I hope i find what im looking for on here but if i dont atleast i can get some venting done!
Where to begin!
Well im 21 years old and have been a mother to my mom for the past hmmm aslong as i can remember she suffers from depression bipolar borderline personality disorder and now paranoia on top of all that she is an alcoholic and drug addict. My mom has had a rough life, she was adopted when she was a baby to a very church going family she never really ffelt like she ever fit in and she was raped when she was younger. Over her time of life she has been hurt and just doesnt seem to be able to let go of the past. She got clean when i was 11 and my brother was 12 and my youngest brother was about 4. I was soo proud of her but it still didnt stop her mental health problems but sshe did alot better, Life seemed to be going alot better than it had in my life except for the fact my youngest brothers dad took him away from us.
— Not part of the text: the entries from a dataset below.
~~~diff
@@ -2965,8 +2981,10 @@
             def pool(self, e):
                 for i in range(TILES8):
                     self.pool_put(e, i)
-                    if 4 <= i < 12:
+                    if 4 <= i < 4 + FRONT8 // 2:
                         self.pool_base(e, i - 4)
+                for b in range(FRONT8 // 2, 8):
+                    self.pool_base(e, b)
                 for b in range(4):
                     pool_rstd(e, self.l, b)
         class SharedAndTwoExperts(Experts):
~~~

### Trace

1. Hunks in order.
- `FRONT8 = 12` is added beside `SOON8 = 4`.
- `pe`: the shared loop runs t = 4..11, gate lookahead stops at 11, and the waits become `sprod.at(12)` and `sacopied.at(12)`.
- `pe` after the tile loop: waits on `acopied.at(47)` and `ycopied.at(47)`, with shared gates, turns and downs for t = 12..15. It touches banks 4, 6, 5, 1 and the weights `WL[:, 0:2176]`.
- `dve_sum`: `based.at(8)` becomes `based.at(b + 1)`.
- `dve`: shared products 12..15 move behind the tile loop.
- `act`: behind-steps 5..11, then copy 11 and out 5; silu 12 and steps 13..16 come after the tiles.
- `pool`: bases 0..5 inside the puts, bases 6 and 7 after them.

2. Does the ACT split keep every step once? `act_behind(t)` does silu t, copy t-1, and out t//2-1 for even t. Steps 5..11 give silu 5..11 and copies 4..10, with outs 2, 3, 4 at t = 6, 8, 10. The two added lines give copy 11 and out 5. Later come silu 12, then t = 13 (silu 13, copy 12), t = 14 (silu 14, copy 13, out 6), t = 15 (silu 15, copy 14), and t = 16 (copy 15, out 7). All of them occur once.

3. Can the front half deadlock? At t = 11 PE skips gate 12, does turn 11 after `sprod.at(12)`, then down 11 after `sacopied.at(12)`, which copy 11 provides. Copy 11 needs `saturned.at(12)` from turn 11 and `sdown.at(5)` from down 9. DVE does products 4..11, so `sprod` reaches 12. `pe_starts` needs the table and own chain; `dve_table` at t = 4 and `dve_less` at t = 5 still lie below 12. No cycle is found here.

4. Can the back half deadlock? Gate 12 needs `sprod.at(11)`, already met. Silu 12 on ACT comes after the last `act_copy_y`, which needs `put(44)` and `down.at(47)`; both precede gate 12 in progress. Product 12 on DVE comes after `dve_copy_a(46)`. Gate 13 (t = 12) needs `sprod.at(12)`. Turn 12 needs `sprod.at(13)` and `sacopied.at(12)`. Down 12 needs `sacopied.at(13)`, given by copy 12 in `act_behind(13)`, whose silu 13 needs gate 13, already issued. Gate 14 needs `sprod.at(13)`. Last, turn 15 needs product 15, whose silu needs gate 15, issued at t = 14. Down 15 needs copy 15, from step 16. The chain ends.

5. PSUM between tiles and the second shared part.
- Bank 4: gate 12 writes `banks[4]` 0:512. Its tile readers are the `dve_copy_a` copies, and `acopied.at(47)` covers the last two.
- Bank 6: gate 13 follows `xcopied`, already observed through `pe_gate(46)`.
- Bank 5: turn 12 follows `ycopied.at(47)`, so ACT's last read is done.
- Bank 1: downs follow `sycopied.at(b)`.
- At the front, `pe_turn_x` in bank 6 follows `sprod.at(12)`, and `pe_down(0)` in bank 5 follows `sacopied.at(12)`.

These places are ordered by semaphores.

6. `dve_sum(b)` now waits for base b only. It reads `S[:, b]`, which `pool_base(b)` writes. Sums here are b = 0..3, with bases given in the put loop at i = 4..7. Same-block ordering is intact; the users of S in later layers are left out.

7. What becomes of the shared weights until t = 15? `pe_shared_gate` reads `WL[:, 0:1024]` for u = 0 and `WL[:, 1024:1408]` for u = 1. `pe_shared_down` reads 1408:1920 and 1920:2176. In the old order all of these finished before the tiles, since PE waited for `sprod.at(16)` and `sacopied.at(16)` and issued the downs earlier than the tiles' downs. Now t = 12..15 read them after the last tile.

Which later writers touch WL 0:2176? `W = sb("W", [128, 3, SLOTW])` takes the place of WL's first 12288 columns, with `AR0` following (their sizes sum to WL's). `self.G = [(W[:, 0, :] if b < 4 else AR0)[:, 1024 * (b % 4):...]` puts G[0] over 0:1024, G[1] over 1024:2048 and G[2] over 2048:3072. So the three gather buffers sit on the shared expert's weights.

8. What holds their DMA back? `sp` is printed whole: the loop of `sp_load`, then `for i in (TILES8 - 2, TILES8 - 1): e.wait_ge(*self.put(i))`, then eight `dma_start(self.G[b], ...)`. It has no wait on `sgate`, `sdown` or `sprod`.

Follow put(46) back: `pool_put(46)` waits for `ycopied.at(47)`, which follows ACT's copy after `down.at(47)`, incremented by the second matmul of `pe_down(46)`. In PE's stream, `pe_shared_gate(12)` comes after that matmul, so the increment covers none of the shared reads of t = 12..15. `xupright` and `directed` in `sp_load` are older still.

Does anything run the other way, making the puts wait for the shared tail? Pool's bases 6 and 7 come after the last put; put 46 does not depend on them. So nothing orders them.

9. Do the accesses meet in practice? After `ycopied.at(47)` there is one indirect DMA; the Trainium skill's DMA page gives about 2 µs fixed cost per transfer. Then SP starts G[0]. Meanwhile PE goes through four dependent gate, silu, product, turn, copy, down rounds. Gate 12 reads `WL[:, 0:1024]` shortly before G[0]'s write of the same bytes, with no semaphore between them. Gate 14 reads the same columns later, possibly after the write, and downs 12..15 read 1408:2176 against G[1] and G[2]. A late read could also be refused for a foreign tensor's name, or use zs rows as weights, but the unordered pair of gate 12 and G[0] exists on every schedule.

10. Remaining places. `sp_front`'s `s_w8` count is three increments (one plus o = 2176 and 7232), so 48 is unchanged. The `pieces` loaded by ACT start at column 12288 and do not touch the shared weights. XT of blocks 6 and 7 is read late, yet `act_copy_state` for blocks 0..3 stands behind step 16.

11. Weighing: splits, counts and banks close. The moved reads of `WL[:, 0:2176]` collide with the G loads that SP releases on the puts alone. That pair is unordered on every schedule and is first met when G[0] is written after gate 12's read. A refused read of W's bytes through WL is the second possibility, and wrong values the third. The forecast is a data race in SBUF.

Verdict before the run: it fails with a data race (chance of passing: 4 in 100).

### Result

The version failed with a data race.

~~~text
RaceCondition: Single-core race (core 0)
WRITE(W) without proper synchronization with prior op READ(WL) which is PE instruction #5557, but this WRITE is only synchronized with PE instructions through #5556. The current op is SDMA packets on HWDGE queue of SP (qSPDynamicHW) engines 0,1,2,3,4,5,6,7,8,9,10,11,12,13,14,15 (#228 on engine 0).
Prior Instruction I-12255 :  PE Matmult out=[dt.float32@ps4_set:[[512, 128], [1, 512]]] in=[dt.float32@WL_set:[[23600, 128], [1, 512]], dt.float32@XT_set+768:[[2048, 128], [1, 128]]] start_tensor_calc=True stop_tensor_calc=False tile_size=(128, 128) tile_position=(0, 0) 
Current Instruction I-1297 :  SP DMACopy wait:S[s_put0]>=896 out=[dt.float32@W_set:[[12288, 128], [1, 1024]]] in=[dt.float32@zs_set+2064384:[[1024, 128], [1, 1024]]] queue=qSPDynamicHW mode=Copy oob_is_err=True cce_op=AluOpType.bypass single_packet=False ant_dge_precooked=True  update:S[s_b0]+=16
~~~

Then my mom got married and he ended up cheating on her we moved out, my oldest left home at 16 so she was my responsibility, if only i could be as oblivous as my brother, but my step dad cheated on her so there goes so more of her self esteem, she still seemed to be doing pretty good except she took his cheating to the extreme was certian there was alot more then he said but he had his own issues. She moved to ohio and of course i went with her so she didnt have to go alone and it wasnt untill i moved back to az things went down hill. She started drinking again and apparently drugs again i just found out. My whole life i have been afraid of my mom killing herself she has told me a hundred times she doesnt know why she exsist and she wants to disapear and she wish she was dead, but any who long story kinda short just recently her drinking increased and her cocaine use increased except this time the POS drug dealer lied said it was coke but it was bath salts. The past 2 months i have expierence soo much i wish i never had expierence my mom hearing voices seeing things paranoid that i was high or having sex with the nieghbor and thought my dad was getting a blow job on the phone and just silly things. I finally convinced her to go to rehab and now she clean and sober things have gotten worse the bath salts ****ed with her head bad now they dont know if they can give her the help she needs cause she admitted of having sucide thoughts and my dad and i cant afford a mental hospital i just dont know what to do with her anymore! I cant keep putting my life on hold to care for her.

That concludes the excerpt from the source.